In Hawking’s version of this theory, the aliens in question have already depleted their own world’s resources, leading to the sort of resource-poor future which many on Earth already fear for our own species. To escape the deprivation, the alien civilization in question took to the stars as scavengers, hunting out other resource-rich planets to exploit. Such a species might actually be looking for messages from civilizations like ours, in the knowledge that only a resource-rich world would be likely to give rise to an intelligent, message-sending civilization.
Hawking is not the first person to raise such fears. Indeed, his sort of scenario is the most common one among serious SETI skeptics, aside from those fringe groups who apparently believe that aliens’ chief interest in Earth is conducting bizarre scientific experiments on humans and livestock. If it sounds incredibly unlikely that alien scavengers might one day descend on Earth to pillage our resources, such critics freely admit that it is. However, they counter, one has to balance these unlikely risks against the equally unlikely benefits of SETI successfully identifying an intelligent alien communications source.
In truth, Hawking’s fears actually have less to do with what we conventionally understand as SETI – listening for alien radio signals – than with what is known as “active” SETI, sending out signals in the hope that they will one day be received and properly interpreted by an alien civilization. Troublingly, we already send out a large number of strong signals simply by accident, like television carrier waves, which means that the aliens Hawking fears could easily learn of our existence with or without SETI. The only comfort, in that case, is that the signals will take decades, centuries, or even millennia to reach alien listeners – and, presumably, about as much time for them to trace the signal back to its source.
However, there are also reasons to believe that Hawking’s pessimism is misplaced.
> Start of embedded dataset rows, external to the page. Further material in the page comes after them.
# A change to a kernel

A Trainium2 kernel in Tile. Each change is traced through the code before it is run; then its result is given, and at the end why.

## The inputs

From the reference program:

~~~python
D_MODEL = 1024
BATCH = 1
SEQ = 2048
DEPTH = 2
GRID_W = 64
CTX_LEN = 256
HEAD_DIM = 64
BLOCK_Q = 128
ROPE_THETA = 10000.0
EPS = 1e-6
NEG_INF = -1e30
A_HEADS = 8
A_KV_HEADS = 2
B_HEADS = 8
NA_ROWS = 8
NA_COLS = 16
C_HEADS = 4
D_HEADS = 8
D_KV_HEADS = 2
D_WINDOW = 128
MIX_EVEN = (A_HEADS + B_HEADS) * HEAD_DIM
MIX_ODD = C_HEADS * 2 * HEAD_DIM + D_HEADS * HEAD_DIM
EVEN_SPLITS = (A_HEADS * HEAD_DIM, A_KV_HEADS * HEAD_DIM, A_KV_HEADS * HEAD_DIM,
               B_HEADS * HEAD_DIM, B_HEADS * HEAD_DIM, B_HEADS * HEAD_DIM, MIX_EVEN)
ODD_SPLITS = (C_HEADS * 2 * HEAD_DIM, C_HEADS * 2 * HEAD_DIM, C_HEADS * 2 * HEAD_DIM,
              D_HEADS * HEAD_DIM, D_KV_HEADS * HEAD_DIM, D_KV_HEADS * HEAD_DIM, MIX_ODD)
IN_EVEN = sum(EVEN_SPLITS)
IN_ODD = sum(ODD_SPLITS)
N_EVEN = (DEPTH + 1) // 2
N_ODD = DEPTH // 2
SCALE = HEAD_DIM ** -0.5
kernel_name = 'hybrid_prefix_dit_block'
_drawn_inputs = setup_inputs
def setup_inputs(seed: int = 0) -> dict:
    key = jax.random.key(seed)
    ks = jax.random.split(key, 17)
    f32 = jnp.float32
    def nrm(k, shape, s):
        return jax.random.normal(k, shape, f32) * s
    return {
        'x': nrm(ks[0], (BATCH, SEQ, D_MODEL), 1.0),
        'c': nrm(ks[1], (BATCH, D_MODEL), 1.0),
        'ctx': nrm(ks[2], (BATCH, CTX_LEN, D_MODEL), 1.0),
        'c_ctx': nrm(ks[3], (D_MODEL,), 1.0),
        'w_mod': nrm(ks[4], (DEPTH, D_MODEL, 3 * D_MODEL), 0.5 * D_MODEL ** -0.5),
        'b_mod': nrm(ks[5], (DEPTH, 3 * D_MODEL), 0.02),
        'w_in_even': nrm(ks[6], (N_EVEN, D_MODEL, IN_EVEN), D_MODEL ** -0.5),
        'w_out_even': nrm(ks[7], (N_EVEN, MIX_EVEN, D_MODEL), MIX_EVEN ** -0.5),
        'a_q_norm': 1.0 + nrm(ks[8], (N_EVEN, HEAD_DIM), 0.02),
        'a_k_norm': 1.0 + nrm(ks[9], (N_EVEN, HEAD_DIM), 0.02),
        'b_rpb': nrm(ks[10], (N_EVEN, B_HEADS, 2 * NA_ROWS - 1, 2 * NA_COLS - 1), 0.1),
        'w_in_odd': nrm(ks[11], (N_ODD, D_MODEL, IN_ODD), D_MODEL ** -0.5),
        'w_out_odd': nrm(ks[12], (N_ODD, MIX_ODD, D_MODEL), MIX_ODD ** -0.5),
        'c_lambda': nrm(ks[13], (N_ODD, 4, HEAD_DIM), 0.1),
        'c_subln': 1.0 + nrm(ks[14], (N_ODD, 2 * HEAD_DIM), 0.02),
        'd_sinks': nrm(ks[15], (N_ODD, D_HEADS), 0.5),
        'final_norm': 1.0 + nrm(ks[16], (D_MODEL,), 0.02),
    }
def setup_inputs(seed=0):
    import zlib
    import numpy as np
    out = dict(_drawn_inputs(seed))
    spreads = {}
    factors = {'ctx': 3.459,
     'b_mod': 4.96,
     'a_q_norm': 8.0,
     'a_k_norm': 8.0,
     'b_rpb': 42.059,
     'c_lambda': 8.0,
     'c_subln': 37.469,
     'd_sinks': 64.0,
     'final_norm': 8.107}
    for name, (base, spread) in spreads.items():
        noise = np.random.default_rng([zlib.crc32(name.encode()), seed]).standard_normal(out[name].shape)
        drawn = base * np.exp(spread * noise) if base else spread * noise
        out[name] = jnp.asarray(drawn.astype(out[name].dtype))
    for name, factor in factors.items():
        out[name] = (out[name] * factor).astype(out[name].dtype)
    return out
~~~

A highly advanced spacefaring civilization might well have enough planets within reach that it sees no reason to “hunt” for primitive species like ours in order to find more. Indeed, given the level of excitement about future mining of asteroids and the Moon, it may even be the case that the presence of intelligent species really isn’t a very good marker for interstellar resource hunters anyways. Nevertheless, when a scientist as prominent as Hawking raises concerns about a matter like SETI, they are certainly worth considering carefully.